Demitri Kalogeropoulos (Walmart): This retailer's stock has trounced the market over the past year, but there's still room to run for Walmart shareholders. Sure, the company's 5% revenue increase (after accounting for currency fluctuations) might seem underwhelming at a glance. Look closer, though, and you'll see some good reasons for Wall Street's optimism about this massive global business. Walmart attracted more visitors to its stores in fiscal Q4, with traffic rising 3%, on top of the previous year's 4% boost. But its non-core business lines are performing even better. E-commerce sales were up 16%, and digital advertising jumped 24%. "We are more tech-powered than we've ever been," CEO Doug McMillon said in the company's recent annual report. These tech investments include artificial intelligence (AI) to boost efficiency in distribution and fulfillment centers and improve inventory flow. Walmart's delivery network is on track to reach 95% of the U.S. population in under three hours by the end of 2025, management estimates.

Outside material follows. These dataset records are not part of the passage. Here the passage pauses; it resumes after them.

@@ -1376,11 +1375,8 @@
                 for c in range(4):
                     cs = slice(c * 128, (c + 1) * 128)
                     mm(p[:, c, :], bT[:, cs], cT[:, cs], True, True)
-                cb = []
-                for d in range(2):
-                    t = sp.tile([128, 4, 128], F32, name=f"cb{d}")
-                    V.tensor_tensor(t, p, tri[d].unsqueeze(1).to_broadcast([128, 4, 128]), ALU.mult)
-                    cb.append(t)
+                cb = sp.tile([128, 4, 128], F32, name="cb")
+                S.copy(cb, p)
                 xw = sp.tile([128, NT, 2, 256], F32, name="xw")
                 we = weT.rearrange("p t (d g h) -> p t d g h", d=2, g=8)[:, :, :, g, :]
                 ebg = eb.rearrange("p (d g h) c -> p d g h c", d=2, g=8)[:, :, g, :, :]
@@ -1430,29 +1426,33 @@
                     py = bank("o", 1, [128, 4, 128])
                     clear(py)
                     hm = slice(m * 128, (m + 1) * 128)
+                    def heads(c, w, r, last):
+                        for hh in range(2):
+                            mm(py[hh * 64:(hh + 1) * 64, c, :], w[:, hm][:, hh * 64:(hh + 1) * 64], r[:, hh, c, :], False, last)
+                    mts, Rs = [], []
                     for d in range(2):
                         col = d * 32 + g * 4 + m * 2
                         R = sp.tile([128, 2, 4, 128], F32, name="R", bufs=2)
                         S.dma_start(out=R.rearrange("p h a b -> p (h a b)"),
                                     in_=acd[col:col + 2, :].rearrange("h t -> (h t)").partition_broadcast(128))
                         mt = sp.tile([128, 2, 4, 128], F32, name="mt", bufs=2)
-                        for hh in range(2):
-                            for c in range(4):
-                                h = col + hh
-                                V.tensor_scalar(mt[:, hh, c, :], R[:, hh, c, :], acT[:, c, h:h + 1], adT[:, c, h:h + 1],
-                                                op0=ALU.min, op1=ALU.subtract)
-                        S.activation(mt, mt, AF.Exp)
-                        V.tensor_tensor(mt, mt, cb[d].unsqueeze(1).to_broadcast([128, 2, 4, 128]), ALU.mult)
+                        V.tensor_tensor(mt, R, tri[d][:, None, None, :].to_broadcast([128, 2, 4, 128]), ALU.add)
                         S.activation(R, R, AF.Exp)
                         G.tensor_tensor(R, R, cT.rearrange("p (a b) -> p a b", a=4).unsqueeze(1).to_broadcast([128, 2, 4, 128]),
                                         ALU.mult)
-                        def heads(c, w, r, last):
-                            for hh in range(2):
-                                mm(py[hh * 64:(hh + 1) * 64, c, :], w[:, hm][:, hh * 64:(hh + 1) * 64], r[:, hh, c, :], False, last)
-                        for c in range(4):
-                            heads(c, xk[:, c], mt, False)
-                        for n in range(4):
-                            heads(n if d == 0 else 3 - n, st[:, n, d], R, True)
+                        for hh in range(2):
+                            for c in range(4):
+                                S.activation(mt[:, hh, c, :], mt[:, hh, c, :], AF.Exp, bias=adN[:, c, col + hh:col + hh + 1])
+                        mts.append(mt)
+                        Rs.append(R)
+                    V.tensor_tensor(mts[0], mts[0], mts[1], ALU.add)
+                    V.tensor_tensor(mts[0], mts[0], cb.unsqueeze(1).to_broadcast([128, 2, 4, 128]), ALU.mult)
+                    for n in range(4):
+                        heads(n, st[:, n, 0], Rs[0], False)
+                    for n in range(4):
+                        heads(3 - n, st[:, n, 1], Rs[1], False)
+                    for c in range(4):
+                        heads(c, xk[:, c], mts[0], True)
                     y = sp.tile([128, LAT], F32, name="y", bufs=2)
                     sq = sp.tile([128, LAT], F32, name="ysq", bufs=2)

The company is having no trouble remaining profitable as it invests in these customer-experience-enhancing projects. Operating profit was up a healthy 8% last year, doubling the sales growth rate. This success gave management the confidence to hike Walmart's annual dividend by 13% for 2025, the biggest increase in over a decade.

That income should help buffer shareholder returns through the type of volatility that has struck the market so far this year. Walmart's focus on consumer staples products also makes it a defensive stock to own during recessionary downturns. Either way, consider putting this blue chip business in your portfolio to gain exposure to growth, dividend income, and rising profitability over the years to come.